Paul Graham - «Billionaires Build»: some citations

paulgraham.com/ace.html

What YC looks for, above all, is founders who understand some group of users and can make what they want.

A big company can to some extent force unsuitable products on unwilling customers, but a startup doesn't have the power to do that.

In a market economy, it's hard to make something people want that they don't already have.

If it were certain that the need existed and that you could satisfy it, that certainty would be reflected in large and rapidly growing revenues, and you wouldn't be seeking seed funding.

The YC partners have to guess both whether you've discovered a real need, and whether you'll be able to satisfy it.

The first thing the partners will try to figure out, usually, is whether what you're making will ever be something a lot of people want.
It doesn't have to be something a lot of people want now.
The product and the market will both evolve, and will influence each other's evolution.
But in the end there has to be something with a huge market.
That's what the partners will be trying to figure out: is there a path to a huge market?

Sometimes it's obvious there will be a huge market.
If Boom manages to ship an airliner at all, international airlines will have to buy it.

But usually it's not obvious. Usually the path to a huge market is by growing a small market.

The ideal combination is the group of founders who are "living in the future" in the sense of being at the leading edge of some kind of change, and who are building something they themselves want.

The crucial feature of the initial market is that it exist.
There have to be some people who want what you're building right now, and want it so urgently that they're willing to use it, bugs and all, even though you're a small company they've never heard of.

So this is one thing the YC partners will almost certainly dig into during your interview.
Who are your first users going to be, and how do you know they want this?
If I had to decide whether to fund startups based on a single question, it would be "How do you know people want this?"

The most convincing answer is "Because we and our friends want it."
It's even better when this is followed by the news that you've already built a prototype, and even though it's very crude, your friends are using it, and it's spreading by word of mouth.

The best thing you can do in a YC interview is to teach the partners about your users.

Competitors are rarely what kills startups.

The partners don't expect your idea to be perfect. This is seed investing. At this stage, all they can expect are promising hypotheses.

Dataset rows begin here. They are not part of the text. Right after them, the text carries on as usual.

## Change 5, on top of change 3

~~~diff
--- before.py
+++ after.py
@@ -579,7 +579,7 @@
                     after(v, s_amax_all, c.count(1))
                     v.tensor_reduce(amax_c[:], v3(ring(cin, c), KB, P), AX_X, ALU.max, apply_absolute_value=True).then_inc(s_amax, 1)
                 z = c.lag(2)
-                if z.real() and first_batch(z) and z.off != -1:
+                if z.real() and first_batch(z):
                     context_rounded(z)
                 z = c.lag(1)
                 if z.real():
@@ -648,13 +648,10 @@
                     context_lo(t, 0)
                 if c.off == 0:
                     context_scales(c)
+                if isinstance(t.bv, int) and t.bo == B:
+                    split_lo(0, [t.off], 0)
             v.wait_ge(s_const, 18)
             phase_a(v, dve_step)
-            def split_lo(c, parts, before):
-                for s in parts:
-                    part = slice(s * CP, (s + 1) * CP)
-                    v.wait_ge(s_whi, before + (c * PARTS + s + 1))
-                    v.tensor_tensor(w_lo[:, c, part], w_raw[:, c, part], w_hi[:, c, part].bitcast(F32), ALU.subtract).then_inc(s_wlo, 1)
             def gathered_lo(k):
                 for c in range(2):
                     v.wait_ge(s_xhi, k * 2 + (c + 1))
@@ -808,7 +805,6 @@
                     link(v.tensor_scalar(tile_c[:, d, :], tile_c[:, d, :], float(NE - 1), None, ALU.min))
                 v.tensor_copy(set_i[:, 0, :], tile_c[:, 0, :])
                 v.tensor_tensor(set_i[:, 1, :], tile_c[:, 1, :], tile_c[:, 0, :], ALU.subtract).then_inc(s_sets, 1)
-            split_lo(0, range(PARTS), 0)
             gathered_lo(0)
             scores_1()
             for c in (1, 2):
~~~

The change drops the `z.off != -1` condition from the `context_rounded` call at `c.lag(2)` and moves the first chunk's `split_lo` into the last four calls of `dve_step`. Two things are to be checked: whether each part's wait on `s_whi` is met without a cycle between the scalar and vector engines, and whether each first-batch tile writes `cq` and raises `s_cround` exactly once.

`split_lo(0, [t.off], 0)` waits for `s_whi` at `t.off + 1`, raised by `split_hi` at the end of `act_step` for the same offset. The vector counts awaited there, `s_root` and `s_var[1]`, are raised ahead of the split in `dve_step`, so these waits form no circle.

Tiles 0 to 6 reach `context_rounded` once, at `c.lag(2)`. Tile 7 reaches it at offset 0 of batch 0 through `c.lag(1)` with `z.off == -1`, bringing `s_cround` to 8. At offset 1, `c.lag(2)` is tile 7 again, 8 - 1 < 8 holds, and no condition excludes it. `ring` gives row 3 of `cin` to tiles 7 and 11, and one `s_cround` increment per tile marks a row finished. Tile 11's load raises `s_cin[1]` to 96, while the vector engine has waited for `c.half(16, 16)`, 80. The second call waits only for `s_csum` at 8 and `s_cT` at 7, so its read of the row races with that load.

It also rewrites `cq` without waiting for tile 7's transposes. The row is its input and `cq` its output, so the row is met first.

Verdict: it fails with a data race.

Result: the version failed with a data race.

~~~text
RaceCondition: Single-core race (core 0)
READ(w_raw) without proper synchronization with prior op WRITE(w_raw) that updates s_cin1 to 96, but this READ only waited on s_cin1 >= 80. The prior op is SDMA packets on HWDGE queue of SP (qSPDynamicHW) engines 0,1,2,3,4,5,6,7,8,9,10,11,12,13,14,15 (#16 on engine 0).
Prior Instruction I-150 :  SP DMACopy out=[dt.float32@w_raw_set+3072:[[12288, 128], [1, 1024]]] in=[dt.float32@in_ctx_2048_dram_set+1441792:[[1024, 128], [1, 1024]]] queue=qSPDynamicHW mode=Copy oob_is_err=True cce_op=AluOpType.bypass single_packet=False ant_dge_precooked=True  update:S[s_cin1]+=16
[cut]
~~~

If the partners are sufficiently convinced that there's a path to a big market, the next question is whether you'll be able to find it.
That in turn depends on three things: the general qualities of the founders, their specific expertise in this domain, and the relationship between them.

What keeps them working is the same thing that keeps anyone else working when they could stop if they wanted to: that there's nothing else they'd rather do.
That, not exploiting people, is the defining quality of people who become billionaires from starting companies.

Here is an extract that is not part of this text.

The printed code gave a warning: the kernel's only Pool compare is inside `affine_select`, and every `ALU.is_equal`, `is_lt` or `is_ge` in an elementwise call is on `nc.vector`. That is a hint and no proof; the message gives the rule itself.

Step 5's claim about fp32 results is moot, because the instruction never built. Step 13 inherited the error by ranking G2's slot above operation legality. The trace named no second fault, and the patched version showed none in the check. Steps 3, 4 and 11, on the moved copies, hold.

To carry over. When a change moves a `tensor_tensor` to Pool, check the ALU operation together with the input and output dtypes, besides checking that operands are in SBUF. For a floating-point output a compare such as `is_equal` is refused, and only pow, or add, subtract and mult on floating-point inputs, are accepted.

People's motives for starting startups are usually mixed.
They're usually doing it from some combination of the desire to make money, the desire to seem cool, genuine interest in the problem, and unwillingness to work for someone else.
The last two are more powerful motivators than the first two.

The founders who are doing it for the money will take the first sufficiently large acquisition offer, and the ones who are doing it to seem cool will rapidly discover that there are much less painful ways of seeming cool.

This exploitative type of founder is not going to succeed on a large scale, and in fact probably won't even succeed on a small one, because they're always going to be taking shortcuts.

The most reliable way to become a billionaire is to start a company that grows fast, and the way to grow fast is to make what users want.